During my stay in France, I found out that some (inferior) truffles
would grow in the lowlands, under rows of poplars along canals or
ditches.


Ironically, those truffles _may_ have been T. magnatum, which the
French consider an inferior truffle. (So do I, now that I've sampled
them.) OTOH, the French also have at least some species of Picoa which
are quite edible here in Oregon. Picoa is named for the eminent
Italian mycologist Pico, who first identified T. magnatum. (In science
it would be correctly identified as T. magnatum Pico.) Picoa
carthusiana (now Leucangium carthusiana) was named for the Carthusian
Mtns. of southern France. It is, perhaps, the best truffle of the
United States, with a tremendous variation in aroma and flavor,
ranging from vanilla, chocolate, teriyaki beef jerky, pineapple, apple
mash, pear, and dried morels.
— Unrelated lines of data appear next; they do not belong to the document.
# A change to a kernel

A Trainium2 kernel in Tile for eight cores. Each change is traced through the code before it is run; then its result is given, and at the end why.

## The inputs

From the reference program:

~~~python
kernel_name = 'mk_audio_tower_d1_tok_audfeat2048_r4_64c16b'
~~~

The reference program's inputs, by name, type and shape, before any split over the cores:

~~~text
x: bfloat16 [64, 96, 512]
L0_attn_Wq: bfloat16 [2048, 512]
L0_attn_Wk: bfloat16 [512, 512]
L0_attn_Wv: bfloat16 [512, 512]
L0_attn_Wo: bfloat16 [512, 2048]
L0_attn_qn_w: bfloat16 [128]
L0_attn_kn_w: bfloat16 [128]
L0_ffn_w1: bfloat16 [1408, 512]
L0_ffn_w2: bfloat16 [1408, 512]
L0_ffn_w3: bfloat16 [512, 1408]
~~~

Yet the French apparently ignore this
species, for reasons I have absolutely no clue about.

It should also be noted that Rhizopogons, which are sometimes also
called "False truffles", have some culinary value as well. The
Japanese, for example consider R. rubescens to be extremely good, and
pay high prices for it. In the 1990's, a tremendously large R.
rubescens was found in Oregon, weighing nearly 2 pounds.